Unravelling the secrets of telomerase, an enzyme linked to aging and cancer

Stops cells from aging

Telomerase is an enzyme that acts on telomeres, protective caps of repeated DNA sequences at the ends of chromosomes that prevent chromosomes from degrading and preserve genome stability.

Telomeres gradually shorten over time with repeated cell division, and when they become too short, the cell stops dividing— a process known as cellular senescence. This gradual shortening happens in most of the body’s cells and contributes to the natural aging of tissues.

However, during embryonic development and in certain cells, such as germ cells, stem cells and some immune cells, telomere shortening needs be counteracted to slow down senescence.

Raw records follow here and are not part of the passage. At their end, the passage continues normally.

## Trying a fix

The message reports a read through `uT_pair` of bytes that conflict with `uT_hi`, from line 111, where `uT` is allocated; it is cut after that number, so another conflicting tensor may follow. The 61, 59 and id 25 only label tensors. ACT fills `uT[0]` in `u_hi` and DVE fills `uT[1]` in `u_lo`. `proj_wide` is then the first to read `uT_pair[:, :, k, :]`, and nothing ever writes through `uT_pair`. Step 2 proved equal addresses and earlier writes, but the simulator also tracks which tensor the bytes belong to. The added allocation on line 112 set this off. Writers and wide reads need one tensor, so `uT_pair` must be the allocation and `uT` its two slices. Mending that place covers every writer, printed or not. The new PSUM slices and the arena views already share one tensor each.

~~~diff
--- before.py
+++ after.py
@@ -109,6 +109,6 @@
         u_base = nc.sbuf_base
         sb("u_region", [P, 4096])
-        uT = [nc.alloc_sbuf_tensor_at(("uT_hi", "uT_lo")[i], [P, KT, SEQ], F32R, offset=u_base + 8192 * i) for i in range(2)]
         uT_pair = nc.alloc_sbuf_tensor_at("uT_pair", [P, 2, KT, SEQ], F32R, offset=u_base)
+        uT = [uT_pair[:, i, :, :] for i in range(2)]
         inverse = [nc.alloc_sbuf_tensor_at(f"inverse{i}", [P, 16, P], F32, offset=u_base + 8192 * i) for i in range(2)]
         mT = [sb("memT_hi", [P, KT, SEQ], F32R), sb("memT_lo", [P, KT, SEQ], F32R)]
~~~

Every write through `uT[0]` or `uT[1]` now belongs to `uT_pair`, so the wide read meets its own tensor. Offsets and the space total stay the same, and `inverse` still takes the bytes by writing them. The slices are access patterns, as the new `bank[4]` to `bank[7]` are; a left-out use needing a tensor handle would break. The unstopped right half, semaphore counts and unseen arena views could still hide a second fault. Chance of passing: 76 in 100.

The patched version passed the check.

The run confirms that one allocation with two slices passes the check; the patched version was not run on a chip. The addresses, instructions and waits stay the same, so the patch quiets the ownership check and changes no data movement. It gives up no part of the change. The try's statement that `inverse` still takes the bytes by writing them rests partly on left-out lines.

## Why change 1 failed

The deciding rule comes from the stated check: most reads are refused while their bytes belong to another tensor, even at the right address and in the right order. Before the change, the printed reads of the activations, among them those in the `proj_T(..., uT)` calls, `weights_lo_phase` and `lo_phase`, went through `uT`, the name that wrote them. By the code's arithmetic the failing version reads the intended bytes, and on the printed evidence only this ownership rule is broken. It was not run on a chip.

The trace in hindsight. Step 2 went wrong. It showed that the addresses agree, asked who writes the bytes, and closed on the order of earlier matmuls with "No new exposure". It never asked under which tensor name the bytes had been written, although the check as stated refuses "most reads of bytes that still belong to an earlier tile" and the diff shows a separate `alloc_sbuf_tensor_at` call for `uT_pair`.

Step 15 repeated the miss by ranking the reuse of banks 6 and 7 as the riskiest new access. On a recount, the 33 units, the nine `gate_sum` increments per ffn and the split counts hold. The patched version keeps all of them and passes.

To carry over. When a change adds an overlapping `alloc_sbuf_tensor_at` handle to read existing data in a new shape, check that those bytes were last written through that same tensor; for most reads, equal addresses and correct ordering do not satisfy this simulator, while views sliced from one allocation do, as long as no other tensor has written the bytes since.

Enter telomerase: it lengthens telomeres, enabling these cells to undergo extended rounds of division while preserving chromosomal integrity.

In most somatic cells, telomerase is inactive or present only at very low levels. In cancer, however, the enzyme is abnormally reactivated, allowing cells to divide indefinitely—a phenomenon known as cellular immortality. Studies show that telomerase is reactivated in about 90 per cent of cancer cells.

Understanding how telomerase works is therefore essential to understanding the mechanisms behind aging and cancer in humans.

Surprising molecular architecture

In mapping the three-dimensional structure of yeast telomerase, Chartrand and his team made some unexpected discoveries.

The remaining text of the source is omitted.